Task instructions: Sort through the listing below and keep each line with the word "prediction". Copy those.

Provided entries:
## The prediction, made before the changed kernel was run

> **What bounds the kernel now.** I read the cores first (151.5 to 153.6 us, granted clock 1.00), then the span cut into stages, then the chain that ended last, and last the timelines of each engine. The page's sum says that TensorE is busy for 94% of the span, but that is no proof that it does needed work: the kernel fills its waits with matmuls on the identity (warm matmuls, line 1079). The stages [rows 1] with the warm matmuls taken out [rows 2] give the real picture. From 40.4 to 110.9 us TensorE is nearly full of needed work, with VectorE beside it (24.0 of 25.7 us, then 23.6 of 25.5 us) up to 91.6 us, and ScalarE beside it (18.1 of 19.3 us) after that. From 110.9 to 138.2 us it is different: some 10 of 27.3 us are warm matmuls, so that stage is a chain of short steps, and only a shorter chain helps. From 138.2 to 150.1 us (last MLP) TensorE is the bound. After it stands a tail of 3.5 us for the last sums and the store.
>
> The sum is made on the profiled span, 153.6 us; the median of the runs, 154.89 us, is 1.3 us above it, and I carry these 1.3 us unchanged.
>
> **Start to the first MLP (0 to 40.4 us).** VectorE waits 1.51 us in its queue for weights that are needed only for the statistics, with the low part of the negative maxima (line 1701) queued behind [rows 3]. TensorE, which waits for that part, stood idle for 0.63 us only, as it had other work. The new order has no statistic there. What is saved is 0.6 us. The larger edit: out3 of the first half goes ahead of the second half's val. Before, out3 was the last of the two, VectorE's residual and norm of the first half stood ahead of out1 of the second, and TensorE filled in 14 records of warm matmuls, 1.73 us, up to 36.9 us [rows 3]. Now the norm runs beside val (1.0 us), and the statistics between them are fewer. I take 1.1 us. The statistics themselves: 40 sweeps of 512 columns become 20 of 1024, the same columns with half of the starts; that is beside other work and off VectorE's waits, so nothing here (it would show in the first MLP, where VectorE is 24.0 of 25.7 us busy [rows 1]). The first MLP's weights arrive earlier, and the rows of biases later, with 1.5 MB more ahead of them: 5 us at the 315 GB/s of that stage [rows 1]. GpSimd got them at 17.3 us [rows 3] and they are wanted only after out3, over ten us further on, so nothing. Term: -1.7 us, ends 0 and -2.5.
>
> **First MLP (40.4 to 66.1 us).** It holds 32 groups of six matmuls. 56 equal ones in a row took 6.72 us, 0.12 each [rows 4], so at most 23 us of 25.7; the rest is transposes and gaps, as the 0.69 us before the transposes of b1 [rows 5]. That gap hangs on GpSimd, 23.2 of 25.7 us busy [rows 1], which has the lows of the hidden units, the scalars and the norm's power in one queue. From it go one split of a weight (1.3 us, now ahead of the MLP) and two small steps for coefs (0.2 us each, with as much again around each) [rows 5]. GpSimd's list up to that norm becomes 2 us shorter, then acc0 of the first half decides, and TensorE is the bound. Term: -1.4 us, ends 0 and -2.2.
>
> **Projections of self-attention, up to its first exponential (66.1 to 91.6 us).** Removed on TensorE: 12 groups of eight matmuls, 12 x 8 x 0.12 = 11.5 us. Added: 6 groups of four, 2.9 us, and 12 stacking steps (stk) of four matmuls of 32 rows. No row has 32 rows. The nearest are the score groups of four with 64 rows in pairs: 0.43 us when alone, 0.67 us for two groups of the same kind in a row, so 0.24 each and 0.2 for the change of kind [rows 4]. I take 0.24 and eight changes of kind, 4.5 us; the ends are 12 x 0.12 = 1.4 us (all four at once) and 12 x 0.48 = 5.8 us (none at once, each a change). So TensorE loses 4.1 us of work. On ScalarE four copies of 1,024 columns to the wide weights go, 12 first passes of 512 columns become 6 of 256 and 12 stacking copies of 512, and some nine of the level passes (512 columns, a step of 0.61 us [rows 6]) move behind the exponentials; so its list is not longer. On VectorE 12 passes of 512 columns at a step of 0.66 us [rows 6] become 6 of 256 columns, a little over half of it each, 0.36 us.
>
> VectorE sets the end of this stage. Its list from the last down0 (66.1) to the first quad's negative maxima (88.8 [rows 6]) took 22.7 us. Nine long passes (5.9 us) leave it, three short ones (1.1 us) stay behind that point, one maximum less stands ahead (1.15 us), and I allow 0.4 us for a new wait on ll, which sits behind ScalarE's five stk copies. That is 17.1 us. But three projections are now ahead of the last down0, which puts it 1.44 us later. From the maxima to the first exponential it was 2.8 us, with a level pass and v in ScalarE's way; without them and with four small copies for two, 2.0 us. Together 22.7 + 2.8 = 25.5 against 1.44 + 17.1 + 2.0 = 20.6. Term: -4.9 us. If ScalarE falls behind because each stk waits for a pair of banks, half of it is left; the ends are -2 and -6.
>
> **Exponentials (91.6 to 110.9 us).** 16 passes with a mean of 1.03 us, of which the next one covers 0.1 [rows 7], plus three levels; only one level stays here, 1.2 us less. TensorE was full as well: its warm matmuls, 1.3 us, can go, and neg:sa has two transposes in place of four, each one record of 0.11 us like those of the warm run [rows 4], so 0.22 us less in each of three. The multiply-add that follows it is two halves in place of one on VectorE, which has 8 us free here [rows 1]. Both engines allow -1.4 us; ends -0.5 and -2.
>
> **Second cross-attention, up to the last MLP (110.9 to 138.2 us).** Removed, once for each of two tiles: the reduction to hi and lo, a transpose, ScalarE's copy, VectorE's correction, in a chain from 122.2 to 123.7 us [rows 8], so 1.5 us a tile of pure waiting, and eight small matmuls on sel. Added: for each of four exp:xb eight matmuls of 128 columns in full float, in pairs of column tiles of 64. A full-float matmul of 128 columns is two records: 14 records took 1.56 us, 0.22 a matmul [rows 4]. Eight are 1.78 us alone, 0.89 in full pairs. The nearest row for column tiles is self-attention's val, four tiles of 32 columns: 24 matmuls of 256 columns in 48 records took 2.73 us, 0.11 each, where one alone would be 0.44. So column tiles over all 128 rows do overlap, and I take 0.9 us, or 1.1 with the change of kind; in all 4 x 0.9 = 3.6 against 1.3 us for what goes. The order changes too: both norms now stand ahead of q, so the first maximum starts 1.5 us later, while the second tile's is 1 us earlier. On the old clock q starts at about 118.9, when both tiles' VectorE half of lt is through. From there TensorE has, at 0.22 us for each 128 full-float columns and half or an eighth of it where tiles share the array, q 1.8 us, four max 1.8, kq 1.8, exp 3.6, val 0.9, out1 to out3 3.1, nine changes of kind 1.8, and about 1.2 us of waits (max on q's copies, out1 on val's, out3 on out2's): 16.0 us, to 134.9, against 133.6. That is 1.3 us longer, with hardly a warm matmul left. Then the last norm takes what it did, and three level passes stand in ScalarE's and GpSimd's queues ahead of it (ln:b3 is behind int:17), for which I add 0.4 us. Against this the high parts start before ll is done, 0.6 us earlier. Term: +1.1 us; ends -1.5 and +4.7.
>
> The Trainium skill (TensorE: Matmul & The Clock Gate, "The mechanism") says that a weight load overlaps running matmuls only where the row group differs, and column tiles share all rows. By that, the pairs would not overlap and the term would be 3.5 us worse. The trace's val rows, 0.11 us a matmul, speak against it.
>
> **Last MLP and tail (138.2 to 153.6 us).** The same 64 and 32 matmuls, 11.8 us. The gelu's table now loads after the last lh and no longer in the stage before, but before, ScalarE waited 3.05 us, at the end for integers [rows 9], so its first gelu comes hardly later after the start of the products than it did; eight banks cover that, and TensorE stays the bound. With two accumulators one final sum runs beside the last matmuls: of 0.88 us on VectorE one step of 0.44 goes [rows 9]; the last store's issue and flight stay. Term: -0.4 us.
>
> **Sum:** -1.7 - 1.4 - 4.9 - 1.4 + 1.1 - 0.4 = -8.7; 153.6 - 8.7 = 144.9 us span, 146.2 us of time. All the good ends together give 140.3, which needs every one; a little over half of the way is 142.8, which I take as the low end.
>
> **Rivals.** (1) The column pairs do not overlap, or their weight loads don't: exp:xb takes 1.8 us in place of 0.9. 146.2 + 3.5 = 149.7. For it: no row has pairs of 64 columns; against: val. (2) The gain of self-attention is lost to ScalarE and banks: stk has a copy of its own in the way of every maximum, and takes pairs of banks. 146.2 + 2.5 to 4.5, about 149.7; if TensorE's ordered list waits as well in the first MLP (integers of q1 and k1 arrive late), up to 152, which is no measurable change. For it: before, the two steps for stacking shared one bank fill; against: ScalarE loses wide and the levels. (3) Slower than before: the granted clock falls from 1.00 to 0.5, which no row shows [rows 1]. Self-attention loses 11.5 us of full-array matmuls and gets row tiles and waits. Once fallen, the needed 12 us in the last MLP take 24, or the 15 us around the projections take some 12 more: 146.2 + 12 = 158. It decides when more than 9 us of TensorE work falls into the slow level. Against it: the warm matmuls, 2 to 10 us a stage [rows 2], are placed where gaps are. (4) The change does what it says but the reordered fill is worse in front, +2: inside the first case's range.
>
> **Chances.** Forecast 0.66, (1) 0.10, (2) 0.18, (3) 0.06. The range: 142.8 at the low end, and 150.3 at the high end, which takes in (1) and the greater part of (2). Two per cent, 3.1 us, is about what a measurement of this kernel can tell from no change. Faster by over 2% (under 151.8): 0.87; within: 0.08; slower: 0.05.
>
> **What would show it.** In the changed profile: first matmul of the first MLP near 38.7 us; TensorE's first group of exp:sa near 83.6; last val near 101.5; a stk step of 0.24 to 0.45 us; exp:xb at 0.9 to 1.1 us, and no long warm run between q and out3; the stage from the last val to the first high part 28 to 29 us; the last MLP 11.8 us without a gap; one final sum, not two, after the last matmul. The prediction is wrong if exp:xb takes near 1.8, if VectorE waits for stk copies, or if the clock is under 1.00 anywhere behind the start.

Exercise answer:
## The prediction, made before the changed kernel was run
> **What would show it.** In the changed profile: first matmul of the first MLP near 38.7 us; TensorE's first group of exp:sa near 83.6; last val near 101.5; a stk step of 0.24 to 0.45 us; exp:xb at 0.9 to 1.1 us, and no long warm run between q and out3; the stage from the last val to the first high part 28 to 29 us; the last MLP 11.8 us without a gap; one final sum, not two, after the last matmul. The prediction is wrong if exp:xb takes near 1.8, if VectorE waits for stk copies, or if the clock is under 1.00 anywhere behind the start.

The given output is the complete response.